Large scale means: more than 1 data center, more than one cluster/data center, more than 10K machines, more than 10 MW of power
What does performance mean: client-side performance is not the topic of this session, server-side, cluster/data-center side (including all comprising pieces) is, reliability, availability and scalability are included
Performance Monitoring: Why - cannot test extensively, need to react/fix problems quickly, Where - every server, every switch, every load balancer, etc., How - no need to save all the data. data != information
Monitoring Part 1 - live demo of dynolog demon: per second data, 300 seconds kept in memory, averages sent to central store, data easily available for collection and analysis
Monitoring Part 2 - Live performance testing: demo instant dyno, principle: control the load on some machines, keep the load at different levels, use existing monitoring to get information
Information: how many users can we serve and at what level, is there a problem, what should be done about it
Smart deployment guards against service/product failures
Performance Analysis - Part 1: find system performance graphs, find what resource is being exhausted, best case scenario - exhausting CPU, memory, disk, network, worst case scenario - system is "latency bound", demo analysis graphs and data for two production systems
Performance Analysis - Part 2: unix based tools: vmstat, isostat, top, ps, strace, php, /proc, several good reference books for optimizing Linux performance, additional tools for analyzing VMs, etc.
Benchmarking: why - because it can identify performance degradation in code as they are made, where - any piece of code that is sensitive to performance or cost, how - many open source tools: JMeter, grinder, FunkLoad, OpenSTA, etc., should run on a nightly basis, results should be analyzed by a human.

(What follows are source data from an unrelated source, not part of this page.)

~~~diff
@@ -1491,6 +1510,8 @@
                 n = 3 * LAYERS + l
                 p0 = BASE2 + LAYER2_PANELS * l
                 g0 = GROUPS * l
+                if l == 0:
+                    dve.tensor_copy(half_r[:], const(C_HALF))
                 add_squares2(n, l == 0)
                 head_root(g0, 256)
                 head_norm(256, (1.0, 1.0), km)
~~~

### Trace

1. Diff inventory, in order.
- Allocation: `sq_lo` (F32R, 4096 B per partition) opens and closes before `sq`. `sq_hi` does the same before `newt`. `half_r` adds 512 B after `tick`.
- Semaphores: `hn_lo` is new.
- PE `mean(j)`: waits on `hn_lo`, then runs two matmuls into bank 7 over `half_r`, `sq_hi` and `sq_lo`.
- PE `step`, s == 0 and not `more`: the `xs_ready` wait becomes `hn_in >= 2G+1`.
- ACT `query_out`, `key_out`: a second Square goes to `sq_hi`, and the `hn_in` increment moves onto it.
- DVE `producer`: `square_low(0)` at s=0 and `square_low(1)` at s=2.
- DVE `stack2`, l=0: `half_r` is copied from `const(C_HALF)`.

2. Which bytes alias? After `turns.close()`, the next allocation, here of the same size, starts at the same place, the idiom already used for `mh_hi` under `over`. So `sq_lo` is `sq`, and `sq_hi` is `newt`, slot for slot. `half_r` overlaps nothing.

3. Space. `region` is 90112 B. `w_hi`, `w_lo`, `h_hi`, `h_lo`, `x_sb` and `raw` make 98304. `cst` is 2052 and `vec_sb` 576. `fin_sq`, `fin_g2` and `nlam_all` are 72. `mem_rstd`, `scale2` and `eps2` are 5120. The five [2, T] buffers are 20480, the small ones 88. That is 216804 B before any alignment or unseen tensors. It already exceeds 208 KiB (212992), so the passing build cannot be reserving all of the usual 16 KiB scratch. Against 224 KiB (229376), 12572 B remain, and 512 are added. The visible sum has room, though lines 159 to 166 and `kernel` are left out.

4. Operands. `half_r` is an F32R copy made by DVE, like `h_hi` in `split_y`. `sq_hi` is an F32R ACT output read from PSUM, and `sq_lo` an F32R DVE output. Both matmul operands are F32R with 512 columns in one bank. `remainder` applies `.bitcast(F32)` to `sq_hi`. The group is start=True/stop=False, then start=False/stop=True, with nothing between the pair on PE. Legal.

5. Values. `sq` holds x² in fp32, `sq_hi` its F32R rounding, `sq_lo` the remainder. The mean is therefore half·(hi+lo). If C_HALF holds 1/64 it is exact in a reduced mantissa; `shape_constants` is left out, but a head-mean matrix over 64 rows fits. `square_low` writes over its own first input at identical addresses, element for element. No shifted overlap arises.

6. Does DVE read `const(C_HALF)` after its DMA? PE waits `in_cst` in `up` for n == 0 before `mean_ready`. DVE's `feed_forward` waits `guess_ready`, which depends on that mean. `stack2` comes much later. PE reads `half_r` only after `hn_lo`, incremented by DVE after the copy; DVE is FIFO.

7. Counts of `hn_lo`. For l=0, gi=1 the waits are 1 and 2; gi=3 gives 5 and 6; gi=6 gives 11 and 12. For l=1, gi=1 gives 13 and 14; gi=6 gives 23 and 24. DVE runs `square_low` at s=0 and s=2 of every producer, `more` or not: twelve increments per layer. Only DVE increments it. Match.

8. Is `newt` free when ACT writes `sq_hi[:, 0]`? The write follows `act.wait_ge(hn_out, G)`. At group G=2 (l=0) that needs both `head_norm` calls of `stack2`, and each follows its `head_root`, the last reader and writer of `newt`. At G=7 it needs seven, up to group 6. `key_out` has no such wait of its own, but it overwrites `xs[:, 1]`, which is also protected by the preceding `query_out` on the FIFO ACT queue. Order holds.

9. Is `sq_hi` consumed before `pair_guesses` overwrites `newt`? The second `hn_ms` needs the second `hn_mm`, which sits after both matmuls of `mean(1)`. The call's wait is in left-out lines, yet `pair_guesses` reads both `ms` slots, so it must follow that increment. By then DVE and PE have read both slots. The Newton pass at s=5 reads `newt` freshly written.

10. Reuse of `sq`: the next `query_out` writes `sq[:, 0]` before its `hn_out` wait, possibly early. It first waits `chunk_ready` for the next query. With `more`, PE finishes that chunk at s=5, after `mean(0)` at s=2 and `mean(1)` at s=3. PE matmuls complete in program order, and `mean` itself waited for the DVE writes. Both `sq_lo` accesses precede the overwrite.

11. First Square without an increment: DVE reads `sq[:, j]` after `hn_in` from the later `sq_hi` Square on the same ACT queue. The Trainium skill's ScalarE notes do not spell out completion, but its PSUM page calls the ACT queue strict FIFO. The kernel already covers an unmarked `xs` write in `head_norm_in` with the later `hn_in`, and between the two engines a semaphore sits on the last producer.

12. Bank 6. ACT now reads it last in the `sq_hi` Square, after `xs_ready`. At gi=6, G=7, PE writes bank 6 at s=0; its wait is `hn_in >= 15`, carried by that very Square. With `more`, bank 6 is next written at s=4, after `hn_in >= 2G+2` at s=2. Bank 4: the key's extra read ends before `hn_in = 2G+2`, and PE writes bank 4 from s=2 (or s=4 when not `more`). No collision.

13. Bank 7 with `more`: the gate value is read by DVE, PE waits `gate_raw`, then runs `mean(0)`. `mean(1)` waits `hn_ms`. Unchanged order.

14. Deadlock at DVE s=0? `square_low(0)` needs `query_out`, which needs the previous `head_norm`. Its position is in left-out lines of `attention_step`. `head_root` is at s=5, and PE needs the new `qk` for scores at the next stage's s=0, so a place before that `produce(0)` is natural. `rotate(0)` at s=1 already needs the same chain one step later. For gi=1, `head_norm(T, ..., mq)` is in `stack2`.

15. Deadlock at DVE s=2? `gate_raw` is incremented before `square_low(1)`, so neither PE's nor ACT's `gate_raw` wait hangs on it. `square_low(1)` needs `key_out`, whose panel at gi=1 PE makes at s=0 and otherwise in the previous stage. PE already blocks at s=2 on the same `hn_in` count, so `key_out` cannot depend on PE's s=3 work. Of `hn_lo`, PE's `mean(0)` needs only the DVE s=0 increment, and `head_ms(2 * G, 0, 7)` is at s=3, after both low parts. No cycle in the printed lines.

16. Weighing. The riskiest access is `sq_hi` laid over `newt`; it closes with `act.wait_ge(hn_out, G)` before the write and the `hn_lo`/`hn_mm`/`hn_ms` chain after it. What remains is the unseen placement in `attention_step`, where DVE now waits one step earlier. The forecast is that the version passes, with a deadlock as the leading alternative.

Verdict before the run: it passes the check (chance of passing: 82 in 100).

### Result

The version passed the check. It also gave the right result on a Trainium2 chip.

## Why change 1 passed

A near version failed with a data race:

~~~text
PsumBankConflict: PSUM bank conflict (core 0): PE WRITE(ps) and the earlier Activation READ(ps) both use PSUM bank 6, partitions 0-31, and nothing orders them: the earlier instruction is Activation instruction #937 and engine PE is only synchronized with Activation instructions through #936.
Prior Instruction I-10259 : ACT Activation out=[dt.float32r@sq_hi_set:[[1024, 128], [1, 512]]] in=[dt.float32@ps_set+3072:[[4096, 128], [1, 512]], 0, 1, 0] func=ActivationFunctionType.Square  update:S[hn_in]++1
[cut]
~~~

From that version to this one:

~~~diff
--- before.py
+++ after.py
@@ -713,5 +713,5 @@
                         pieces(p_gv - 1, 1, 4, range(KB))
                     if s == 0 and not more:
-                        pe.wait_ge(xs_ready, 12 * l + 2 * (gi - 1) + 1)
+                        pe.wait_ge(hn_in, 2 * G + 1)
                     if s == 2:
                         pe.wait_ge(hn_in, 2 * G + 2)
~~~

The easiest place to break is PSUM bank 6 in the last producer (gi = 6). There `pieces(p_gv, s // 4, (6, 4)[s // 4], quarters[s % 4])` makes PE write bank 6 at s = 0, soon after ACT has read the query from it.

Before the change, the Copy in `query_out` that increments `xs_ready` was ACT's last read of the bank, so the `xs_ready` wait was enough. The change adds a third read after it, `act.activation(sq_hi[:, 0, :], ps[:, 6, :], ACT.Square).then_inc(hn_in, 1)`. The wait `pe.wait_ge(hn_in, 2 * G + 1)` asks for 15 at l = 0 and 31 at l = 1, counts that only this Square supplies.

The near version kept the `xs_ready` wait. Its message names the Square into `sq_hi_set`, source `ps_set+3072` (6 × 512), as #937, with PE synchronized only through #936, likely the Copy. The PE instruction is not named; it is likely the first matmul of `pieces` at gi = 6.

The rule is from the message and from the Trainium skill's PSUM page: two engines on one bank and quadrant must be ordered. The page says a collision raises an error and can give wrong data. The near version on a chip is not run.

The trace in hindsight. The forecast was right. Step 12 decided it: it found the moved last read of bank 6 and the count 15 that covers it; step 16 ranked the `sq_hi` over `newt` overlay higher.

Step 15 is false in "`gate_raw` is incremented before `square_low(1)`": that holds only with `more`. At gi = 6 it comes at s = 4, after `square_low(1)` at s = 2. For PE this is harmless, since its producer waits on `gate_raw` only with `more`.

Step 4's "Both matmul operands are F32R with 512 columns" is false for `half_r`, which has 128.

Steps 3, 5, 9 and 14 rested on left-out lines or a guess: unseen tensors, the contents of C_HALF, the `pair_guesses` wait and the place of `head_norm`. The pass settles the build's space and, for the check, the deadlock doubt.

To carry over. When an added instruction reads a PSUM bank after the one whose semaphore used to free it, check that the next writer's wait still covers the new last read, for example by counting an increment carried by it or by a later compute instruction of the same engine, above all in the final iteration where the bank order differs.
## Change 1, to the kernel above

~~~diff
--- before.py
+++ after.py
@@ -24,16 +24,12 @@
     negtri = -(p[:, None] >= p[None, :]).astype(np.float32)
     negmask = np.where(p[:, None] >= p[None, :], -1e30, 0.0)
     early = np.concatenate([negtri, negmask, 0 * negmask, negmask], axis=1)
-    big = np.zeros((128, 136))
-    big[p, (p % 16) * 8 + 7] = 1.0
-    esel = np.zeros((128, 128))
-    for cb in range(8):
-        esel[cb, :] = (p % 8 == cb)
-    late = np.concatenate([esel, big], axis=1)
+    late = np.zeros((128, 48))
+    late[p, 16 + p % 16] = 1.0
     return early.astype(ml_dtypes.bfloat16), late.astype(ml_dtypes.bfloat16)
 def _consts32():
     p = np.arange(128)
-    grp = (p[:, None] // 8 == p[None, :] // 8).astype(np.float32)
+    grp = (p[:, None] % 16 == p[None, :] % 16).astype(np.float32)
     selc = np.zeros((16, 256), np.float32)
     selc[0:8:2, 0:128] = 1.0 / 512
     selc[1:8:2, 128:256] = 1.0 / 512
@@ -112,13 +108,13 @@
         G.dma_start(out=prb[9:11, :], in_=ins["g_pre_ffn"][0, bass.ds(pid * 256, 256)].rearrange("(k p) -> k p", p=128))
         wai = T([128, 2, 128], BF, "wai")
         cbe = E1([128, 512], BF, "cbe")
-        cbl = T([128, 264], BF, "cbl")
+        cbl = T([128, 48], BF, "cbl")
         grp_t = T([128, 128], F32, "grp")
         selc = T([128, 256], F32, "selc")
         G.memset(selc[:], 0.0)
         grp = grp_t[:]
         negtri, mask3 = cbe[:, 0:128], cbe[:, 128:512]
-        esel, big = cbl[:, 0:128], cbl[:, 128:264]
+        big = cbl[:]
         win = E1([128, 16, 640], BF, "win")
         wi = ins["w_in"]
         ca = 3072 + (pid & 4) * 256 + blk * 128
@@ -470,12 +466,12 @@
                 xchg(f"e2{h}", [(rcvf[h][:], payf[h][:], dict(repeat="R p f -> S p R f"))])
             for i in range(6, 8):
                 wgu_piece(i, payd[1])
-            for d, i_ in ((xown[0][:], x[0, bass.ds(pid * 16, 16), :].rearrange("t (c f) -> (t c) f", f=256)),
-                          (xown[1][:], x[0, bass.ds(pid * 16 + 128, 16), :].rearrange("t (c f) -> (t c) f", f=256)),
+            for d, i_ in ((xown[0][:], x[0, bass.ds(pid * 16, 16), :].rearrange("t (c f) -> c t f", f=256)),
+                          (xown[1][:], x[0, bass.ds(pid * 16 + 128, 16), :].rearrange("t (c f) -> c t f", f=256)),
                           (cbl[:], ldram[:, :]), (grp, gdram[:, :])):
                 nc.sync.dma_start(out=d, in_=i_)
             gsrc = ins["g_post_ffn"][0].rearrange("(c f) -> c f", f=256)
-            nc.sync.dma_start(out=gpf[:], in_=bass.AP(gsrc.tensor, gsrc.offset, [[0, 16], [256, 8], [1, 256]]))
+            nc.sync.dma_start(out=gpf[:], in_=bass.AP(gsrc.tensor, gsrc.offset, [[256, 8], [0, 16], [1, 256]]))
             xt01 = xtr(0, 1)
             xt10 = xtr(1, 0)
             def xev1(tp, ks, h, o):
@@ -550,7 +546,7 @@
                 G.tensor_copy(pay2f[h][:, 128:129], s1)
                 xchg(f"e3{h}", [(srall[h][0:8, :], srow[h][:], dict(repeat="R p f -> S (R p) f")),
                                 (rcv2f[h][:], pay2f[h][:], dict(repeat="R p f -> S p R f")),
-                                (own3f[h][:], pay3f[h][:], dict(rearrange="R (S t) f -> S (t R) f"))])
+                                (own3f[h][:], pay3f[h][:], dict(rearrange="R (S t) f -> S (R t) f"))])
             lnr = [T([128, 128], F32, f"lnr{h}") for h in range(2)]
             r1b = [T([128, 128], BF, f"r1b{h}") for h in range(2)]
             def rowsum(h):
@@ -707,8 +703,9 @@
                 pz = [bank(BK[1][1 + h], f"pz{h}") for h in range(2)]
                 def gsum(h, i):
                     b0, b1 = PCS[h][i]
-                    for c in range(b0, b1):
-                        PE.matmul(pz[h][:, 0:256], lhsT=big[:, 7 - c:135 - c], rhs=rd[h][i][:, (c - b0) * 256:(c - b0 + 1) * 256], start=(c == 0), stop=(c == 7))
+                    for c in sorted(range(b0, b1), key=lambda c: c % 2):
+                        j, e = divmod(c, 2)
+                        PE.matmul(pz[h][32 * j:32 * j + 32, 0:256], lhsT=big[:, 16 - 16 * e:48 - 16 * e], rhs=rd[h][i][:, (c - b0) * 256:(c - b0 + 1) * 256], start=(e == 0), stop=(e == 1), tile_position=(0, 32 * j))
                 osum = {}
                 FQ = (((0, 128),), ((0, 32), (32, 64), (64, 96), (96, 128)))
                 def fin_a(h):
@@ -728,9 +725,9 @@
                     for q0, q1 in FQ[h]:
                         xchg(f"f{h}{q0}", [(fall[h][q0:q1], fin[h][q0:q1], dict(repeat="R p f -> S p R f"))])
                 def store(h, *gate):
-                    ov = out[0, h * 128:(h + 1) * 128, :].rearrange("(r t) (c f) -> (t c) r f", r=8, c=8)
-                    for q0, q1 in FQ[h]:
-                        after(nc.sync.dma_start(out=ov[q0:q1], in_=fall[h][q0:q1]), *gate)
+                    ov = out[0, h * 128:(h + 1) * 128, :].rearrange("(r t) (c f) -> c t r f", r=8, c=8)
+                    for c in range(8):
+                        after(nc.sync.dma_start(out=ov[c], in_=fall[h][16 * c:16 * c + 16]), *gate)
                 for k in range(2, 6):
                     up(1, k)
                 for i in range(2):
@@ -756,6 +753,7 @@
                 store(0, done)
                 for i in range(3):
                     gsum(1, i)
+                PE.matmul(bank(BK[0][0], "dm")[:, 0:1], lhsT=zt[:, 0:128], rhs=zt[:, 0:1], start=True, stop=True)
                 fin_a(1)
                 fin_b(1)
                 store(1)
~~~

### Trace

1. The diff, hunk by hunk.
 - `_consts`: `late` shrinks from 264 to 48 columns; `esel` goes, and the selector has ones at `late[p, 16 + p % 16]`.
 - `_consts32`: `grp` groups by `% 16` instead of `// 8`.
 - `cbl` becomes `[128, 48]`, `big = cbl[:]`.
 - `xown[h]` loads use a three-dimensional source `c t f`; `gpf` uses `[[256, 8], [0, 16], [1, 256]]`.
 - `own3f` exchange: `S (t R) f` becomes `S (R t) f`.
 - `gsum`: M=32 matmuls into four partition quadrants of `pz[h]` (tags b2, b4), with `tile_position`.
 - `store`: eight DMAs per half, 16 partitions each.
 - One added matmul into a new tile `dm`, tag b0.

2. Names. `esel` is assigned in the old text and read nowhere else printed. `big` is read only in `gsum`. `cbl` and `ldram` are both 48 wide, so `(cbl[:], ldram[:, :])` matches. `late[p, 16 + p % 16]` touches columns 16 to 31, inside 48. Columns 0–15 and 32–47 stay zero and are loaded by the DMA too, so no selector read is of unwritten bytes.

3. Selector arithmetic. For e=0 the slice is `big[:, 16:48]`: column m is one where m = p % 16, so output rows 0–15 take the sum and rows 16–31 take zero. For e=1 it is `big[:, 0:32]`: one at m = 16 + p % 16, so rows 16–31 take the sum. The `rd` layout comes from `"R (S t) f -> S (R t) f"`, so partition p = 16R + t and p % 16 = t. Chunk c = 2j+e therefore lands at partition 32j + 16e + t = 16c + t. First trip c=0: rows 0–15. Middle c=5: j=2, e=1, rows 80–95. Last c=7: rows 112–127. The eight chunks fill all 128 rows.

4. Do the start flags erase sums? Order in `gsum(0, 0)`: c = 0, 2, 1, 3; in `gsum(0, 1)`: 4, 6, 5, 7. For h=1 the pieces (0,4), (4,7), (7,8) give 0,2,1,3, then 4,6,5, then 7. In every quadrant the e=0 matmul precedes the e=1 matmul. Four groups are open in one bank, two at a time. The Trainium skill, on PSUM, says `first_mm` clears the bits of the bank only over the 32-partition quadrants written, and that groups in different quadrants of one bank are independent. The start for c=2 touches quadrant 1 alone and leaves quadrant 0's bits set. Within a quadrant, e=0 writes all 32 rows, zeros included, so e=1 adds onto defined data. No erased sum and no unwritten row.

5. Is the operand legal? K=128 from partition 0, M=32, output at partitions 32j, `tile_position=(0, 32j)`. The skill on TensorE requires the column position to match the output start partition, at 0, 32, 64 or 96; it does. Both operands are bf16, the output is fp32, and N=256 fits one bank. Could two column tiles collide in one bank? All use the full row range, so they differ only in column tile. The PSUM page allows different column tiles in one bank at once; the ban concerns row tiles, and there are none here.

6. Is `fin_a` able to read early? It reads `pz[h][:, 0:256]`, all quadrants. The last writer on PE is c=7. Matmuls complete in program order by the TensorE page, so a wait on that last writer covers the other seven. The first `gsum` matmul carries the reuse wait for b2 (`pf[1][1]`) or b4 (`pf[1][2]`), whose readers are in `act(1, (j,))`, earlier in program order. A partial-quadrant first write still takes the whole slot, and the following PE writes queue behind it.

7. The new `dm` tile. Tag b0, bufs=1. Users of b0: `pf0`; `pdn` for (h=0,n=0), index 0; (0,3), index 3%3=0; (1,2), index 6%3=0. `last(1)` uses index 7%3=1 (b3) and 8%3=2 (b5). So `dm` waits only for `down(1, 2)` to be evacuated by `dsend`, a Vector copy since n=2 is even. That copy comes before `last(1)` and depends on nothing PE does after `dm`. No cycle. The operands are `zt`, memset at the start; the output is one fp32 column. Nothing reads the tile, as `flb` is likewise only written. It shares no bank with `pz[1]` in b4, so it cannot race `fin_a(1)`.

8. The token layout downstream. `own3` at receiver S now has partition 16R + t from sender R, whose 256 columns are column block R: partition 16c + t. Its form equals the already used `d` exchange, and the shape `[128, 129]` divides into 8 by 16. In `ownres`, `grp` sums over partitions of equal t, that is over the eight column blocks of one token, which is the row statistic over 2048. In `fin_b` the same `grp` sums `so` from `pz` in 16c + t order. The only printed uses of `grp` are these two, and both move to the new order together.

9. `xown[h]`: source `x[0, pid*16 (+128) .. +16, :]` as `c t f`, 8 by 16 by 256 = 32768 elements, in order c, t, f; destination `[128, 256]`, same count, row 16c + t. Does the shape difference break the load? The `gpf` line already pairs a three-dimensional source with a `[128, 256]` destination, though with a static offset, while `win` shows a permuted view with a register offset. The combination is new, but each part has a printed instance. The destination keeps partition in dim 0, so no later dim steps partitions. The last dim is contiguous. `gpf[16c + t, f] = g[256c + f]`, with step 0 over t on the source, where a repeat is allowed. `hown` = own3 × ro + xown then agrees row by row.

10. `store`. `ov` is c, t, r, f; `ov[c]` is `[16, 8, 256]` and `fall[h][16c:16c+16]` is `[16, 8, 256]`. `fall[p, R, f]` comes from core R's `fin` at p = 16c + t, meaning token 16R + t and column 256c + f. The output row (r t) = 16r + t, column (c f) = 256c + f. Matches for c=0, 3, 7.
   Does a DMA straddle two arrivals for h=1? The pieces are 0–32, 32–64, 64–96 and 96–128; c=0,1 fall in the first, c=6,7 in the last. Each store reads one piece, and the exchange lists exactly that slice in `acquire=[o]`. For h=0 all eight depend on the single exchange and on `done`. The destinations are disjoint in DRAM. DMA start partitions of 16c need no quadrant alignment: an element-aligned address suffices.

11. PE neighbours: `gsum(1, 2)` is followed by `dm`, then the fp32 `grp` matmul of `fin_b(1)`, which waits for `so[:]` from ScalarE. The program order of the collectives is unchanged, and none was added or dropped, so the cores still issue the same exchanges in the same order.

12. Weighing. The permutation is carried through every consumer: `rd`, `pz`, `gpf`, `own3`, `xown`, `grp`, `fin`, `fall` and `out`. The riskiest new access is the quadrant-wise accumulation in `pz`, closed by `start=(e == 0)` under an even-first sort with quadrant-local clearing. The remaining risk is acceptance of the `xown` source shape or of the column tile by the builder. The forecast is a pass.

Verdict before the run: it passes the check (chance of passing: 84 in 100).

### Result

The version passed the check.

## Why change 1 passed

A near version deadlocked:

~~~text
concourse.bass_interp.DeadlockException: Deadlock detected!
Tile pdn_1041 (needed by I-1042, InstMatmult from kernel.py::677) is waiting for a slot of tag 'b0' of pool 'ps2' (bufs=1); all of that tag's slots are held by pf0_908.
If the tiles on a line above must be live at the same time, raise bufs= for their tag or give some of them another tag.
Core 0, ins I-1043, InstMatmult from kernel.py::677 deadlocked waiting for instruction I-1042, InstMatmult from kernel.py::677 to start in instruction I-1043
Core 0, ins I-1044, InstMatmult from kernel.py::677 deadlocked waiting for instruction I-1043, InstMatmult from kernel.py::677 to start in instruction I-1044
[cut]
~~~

Capacity Planning: goal: make sure there is enough capacity to support new features, new users and code degradation, requires planning at least a year ahead, gating factor is (usually) power available
Goranka Bjedov
Goranka Bjedov works as a Capacity Planning Engineer at Facebook. Her main interests include performance, capacity and reliability analysis. Prior to joining Facebook, Goranka has also spent five years performance testing at Google and worked for Network Appliance and AT&T Labs. Prior to that she was a professor at Purdue University. A speaker at numerous testing and performance conferences around the world, Goranka has authored many papers, presentations and two textbooks.